**Activity**
Copy out exactly the lines below that run from the one holding "gets two slots" to the one holding "- Pool: marked", keeping both of those lines and no others.

**Dataset content**
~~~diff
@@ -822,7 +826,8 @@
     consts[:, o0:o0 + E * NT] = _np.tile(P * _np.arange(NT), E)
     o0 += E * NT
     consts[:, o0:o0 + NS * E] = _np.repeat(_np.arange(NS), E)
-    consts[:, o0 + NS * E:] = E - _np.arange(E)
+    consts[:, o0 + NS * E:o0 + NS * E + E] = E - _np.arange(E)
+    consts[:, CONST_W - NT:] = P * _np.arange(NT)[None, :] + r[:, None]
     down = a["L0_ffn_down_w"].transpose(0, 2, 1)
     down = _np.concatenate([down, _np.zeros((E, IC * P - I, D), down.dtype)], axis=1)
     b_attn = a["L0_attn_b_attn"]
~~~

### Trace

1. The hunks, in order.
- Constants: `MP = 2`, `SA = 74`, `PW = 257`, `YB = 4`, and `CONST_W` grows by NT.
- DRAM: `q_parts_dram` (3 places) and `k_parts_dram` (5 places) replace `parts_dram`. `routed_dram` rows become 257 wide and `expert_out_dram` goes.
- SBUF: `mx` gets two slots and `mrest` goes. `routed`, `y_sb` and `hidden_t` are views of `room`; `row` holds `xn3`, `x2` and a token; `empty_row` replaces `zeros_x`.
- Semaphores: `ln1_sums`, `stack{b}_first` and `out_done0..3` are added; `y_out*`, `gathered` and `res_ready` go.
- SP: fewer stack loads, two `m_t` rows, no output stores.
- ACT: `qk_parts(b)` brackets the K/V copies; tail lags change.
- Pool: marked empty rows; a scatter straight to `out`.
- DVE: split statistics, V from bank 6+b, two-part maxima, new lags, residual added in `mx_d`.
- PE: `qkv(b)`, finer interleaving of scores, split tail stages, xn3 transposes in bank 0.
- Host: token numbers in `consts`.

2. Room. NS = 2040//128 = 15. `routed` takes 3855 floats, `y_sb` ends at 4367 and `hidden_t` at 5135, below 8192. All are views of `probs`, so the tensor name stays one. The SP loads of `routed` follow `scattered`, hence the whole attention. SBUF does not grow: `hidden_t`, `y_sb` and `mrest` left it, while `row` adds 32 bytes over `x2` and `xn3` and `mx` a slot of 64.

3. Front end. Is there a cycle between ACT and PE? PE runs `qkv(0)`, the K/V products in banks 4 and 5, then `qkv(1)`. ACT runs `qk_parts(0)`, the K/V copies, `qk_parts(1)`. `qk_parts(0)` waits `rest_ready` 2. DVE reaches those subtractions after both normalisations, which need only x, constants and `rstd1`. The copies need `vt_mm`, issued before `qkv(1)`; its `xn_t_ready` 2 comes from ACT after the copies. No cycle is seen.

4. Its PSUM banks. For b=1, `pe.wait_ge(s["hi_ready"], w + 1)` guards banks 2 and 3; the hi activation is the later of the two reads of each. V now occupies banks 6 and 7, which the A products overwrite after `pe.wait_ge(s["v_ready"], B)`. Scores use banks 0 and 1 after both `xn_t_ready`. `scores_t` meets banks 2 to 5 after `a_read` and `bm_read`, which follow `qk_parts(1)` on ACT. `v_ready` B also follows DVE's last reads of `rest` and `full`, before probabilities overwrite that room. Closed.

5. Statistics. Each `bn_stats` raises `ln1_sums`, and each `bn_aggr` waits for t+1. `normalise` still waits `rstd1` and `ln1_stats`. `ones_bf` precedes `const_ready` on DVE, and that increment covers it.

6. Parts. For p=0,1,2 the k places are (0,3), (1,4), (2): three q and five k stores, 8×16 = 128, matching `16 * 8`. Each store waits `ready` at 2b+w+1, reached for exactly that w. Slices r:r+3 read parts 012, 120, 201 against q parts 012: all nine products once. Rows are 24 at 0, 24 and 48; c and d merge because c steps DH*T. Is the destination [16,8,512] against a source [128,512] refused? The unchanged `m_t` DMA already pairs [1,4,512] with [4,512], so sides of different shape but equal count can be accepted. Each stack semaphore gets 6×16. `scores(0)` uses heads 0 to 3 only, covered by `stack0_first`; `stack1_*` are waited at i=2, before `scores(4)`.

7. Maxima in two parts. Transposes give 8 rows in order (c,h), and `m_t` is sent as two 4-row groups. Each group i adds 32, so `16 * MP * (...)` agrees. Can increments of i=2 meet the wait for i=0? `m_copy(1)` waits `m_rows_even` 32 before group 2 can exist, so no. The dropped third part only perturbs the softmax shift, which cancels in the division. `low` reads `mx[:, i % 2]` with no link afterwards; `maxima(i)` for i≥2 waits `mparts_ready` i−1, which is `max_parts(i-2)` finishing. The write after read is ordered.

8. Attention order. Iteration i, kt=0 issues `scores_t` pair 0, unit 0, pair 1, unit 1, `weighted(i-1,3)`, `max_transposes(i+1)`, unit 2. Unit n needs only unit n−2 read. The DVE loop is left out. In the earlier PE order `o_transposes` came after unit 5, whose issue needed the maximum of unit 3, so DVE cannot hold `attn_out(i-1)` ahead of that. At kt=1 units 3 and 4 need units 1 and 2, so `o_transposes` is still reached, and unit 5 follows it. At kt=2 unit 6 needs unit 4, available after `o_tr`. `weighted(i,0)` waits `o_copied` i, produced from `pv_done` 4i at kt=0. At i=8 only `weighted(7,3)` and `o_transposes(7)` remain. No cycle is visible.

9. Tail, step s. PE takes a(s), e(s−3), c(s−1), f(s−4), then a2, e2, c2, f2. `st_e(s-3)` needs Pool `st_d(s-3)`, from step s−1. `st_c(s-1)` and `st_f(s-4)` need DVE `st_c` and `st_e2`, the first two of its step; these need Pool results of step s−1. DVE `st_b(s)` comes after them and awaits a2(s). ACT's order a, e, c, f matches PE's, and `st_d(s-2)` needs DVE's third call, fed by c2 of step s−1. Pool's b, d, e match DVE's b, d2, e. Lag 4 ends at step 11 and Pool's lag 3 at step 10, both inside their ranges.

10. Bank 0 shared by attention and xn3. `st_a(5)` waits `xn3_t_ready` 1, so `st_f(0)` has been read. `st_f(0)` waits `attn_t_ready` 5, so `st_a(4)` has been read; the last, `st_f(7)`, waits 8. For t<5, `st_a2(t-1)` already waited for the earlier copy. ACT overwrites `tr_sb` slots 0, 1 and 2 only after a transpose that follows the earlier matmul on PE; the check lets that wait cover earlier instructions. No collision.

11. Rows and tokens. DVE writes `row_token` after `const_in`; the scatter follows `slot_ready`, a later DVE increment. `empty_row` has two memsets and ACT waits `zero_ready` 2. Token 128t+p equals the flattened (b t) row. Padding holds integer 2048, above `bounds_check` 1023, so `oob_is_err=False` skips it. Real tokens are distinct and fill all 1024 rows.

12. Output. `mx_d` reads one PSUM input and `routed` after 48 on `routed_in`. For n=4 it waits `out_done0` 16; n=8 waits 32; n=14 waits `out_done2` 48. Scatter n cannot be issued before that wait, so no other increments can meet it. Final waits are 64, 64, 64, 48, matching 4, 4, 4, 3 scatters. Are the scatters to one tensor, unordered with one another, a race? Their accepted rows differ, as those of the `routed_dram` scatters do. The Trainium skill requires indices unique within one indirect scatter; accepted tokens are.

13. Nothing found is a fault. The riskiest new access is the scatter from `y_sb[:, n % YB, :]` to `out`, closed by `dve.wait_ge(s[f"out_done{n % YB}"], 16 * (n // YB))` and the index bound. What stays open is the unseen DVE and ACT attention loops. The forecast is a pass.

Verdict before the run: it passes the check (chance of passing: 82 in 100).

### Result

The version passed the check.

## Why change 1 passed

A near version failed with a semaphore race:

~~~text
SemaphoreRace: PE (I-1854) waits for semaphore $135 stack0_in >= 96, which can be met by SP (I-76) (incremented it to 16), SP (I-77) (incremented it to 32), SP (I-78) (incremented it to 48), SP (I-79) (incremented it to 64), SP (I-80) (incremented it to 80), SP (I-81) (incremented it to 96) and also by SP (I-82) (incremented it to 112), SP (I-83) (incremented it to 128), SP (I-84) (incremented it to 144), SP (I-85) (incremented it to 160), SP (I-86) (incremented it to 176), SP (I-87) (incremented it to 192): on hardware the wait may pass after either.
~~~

==

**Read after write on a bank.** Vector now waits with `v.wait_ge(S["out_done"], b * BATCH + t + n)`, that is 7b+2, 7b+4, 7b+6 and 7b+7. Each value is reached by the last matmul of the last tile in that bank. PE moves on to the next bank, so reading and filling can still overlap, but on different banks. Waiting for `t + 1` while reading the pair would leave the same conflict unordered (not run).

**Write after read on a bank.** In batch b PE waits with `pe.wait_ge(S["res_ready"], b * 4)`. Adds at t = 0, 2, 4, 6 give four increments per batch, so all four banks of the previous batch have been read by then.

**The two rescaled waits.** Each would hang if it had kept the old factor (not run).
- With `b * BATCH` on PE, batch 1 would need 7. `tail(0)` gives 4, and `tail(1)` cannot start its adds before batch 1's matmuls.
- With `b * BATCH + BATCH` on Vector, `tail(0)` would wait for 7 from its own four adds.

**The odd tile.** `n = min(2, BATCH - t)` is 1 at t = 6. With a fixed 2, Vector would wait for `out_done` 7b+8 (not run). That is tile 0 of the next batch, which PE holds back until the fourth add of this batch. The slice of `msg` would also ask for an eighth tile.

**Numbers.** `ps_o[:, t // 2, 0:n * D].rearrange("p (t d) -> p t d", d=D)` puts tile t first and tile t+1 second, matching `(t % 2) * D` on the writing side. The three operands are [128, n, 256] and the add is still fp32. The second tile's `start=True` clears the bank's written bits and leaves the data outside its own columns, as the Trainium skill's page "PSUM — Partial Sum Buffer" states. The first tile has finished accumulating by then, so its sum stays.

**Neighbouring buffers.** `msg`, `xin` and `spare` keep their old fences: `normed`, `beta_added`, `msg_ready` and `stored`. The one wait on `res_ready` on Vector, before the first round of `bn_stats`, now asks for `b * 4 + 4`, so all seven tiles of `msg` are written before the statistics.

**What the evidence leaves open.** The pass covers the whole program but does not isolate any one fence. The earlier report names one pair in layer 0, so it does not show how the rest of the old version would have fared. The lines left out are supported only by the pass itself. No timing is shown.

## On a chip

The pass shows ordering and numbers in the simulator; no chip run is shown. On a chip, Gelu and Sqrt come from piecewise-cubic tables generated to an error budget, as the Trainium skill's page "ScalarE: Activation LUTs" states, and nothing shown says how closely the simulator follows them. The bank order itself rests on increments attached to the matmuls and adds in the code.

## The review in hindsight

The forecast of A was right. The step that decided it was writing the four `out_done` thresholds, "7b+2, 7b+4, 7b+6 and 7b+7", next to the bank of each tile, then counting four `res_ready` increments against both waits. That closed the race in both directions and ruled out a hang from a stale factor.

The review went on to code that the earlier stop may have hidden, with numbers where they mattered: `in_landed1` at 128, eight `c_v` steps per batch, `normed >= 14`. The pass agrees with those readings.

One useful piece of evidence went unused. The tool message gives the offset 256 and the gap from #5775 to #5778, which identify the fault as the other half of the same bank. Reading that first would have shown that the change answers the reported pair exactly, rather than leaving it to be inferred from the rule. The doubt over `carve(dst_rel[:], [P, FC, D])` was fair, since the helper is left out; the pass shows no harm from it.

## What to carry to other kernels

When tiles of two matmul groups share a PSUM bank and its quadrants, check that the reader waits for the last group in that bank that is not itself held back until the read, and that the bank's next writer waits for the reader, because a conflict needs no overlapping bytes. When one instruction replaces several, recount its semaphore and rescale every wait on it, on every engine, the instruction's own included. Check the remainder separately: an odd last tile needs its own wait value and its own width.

**Output for this task**
- SBUF: `mx` gets two slots and `mrest` goes. `routed`, `y_sb` and `hidden_t` are views of `room`; `row` holds `xn3`, `x2` and a token; `empty_row` replaces `zeros_x`.
- Semaphores: `ln1_sums`, `stack{b}_first` and `out_done0..3` are added; `y_out*`, `gathered` and `res_ready` go.
- SP: fewer stack loads, two `m_t` rows, no output stores.
- ACT: `qk_parts(b)` brackets the K/V copies; tail lags change.
- Pool: marked empty rows; a scatter straight to `out`.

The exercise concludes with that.